11 Reasons Why Backtesting Frameworks are Nothing like the Real World
Photo by Sarah Kilian on Unsplash.com
“I don’t know who dropped this in Leeds city centre but I feel their disappointment…” the photographer commented on her photo above. Well guess what?! That’s how I feel about my latest backtest when I started paper trading. But… but… (lower lip quivering) the backtest results looked so great… 🥶🥶🥶
Unfortunately, it’s a sad reality in algo trading that backtesting doesn’t provide a foolproof method to ensure that a trading strategy will be profitable when you let the beast out of the cage so to say and start live trading.
Backtests are basically over simplistic simulations of real world trading using historic data with in hopes that historic results will reflect future results and conditions when live trading. In this post we are going to take a look under the hood of popular backtest frameworks and count the ways in which there are gotchas between the simulation and real world trading that can significantly f@#%k with your strategy results.

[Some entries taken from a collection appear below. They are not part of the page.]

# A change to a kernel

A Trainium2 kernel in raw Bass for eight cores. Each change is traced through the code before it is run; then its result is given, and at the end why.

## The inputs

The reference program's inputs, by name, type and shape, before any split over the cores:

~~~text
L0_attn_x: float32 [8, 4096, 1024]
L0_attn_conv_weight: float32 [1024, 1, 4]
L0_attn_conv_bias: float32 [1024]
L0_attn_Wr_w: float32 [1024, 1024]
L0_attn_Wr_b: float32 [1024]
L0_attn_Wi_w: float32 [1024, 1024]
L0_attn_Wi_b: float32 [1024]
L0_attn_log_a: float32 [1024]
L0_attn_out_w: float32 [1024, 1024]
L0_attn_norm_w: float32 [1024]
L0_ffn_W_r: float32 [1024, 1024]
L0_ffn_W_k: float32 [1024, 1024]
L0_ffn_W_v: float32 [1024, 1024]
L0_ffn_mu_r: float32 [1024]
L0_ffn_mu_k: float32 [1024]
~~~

This story is solely for general information purposes, and should not be relied upon for trading recommendations or financial advice. Source code and information is provided for educational purposes only, and should not be relied upon to make an investment decision. Please review my full cautionary guidance before continuing.
1. Hindsight Is Always 20/20: Historic Results May Not Indicate Future Results
Have you ever heard the saying "past performance is not indicative of future results"? That's like the golden rule in backtesting. When backtesting, most commonly historical data is used to develop trading strategies and put them through the wind tunnel. However, historic market conditions may unfortunately not reflect the market-, economic- political- and asset-specific conditions that will arise in the future. As a result, a strategy that may have worked wonders in the past, may be a dud when running it live.

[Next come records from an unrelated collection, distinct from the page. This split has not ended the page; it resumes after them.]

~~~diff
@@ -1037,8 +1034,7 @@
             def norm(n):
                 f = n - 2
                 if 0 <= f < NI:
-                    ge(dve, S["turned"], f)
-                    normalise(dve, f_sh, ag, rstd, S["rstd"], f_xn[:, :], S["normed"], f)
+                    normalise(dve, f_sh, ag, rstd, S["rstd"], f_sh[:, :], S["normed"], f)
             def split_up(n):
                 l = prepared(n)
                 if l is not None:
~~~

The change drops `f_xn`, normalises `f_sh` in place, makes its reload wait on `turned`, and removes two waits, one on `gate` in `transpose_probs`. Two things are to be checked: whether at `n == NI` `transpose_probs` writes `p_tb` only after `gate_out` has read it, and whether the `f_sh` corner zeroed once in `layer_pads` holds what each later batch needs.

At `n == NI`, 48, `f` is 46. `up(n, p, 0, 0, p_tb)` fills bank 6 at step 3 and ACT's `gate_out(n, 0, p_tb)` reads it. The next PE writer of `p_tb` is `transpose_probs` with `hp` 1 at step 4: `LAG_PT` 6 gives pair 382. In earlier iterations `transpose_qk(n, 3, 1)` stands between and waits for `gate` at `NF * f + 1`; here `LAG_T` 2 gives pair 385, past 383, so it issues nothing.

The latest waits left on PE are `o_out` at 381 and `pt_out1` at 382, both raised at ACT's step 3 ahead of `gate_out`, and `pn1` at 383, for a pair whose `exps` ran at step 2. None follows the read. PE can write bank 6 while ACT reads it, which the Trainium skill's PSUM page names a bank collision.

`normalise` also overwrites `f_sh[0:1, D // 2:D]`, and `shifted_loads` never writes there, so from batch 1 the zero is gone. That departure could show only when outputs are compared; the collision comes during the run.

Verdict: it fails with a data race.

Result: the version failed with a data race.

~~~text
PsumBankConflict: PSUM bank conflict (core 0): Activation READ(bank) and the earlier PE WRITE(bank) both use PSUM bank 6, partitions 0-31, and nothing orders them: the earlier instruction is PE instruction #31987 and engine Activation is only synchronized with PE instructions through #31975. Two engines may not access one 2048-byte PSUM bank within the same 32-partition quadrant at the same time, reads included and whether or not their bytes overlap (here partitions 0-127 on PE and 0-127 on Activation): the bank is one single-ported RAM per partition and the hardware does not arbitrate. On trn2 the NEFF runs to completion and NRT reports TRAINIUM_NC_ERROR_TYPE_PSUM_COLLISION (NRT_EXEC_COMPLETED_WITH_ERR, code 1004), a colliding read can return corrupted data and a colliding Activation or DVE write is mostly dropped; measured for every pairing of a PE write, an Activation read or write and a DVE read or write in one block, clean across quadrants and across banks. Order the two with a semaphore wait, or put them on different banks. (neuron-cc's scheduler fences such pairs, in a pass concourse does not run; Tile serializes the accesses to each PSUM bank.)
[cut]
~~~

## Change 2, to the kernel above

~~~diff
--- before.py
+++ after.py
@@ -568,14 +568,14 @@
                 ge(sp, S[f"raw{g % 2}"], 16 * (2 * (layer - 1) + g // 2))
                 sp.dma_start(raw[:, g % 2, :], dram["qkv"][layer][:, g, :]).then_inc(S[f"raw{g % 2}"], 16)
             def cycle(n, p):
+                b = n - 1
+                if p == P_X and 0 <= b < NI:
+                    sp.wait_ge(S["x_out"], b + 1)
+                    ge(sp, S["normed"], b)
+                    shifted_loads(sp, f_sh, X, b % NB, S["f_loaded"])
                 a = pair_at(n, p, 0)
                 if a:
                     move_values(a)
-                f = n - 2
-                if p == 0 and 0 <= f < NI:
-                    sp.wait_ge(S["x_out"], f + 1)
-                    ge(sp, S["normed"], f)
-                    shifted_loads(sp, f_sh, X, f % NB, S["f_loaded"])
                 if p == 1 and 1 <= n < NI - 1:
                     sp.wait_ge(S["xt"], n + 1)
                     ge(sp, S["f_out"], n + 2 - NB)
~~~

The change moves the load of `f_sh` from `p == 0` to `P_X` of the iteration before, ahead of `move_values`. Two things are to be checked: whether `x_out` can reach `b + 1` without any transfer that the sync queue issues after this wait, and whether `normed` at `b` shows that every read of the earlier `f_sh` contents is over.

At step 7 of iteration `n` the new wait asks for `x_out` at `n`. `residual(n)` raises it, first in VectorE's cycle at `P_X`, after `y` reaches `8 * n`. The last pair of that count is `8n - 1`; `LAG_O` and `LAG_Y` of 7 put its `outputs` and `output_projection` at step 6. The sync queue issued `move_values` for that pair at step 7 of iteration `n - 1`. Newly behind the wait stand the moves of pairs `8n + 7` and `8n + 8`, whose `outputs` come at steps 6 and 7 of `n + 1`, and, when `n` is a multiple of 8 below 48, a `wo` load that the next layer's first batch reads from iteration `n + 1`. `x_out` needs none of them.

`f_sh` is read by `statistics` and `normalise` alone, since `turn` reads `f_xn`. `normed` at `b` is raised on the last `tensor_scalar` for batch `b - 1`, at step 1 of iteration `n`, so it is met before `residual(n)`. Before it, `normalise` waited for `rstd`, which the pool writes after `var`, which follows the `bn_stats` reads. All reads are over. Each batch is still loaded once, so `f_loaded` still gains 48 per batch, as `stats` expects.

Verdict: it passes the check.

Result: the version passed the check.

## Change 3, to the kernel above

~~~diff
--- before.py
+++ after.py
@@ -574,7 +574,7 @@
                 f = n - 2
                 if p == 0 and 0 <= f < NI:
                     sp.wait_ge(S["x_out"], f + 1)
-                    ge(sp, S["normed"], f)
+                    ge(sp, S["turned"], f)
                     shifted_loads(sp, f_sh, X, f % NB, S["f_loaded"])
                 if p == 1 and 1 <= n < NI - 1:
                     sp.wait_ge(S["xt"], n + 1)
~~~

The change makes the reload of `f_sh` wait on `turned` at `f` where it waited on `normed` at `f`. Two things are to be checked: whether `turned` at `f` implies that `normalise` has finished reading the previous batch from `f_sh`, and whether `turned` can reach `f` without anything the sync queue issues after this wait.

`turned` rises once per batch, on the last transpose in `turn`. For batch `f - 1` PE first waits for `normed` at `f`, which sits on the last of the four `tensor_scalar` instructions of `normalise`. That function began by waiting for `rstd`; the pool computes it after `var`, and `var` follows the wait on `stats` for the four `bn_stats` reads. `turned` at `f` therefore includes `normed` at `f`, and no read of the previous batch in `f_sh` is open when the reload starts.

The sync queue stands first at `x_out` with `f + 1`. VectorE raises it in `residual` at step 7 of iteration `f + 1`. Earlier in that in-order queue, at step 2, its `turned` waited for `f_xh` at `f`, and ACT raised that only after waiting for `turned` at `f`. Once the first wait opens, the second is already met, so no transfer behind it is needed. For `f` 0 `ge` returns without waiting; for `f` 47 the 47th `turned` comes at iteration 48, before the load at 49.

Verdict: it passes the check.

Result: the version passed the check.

So, it’s good to keep in mind that backtesting tools like QuantConnect or Zipline let you test a strategy hypothesis but they don’t “let you see around the corners”. A good recent example is the COVID pandemic, which completely altered the market conditions that threw us traders a real curveball.
🔑 Tip: Diversify your backtest to include different market conditions and backtest with sufficiently long periods of time.
2. Guess What? Foresight is always 20/20 as well: The Dreaded Lookahead Bias
Lookahead Bias, also known as “Peeking” or “Snooping Bias” has bitten me in the butt more times than I can count: Ichimoku Cloud, calculating pivots with Kernel Regression, and shifting data back and forth. In simple terms, this type of bias can occur when you use any data to make a trading decision that is not available at the point in time when the backtest is executed which can lead to overoptimistic results. An inherent issue of backtesting is that while processing historic data, data of the “future horizon” is available but we need to be extremely conscious not to use it.
Lookahead bias can be introduced by using indicators, mathematical or statistical methods that use future data, by shifting data to include future data or by simply “looking ahead” to check future data.
🔑 Tip: Always double-check the indicator and signal calculations and make sure you're not accidentally using info from the future.
3. When the Backtest Pulls the Plug: Automatic Position Closing
Some backtesting frameworks like backtesting.py automatically close out positions at the end of the backtest, which can seriously screw with your backtest results. This feature is designed to provide a clear final valuation of the portfolio and accurately calculate backtest stats. However, when positions are closed automatically, they are closed by force at conditions that may not be in line with the strategy rules.
For example, if you are testing a swing trading strategy that relies on holding a stock while the through intermediate downturns and the backtesting.py closes out the position during a downturn at a loss, then this may invalidate your strategy if this case occurs often enough.
🔑 Heads-Up: Be aware of how your backtesting platform handles position closing at the end of the test and exclude backtest results that may affect the whole picture. You may also add additional strategy conditions to close these trades out early.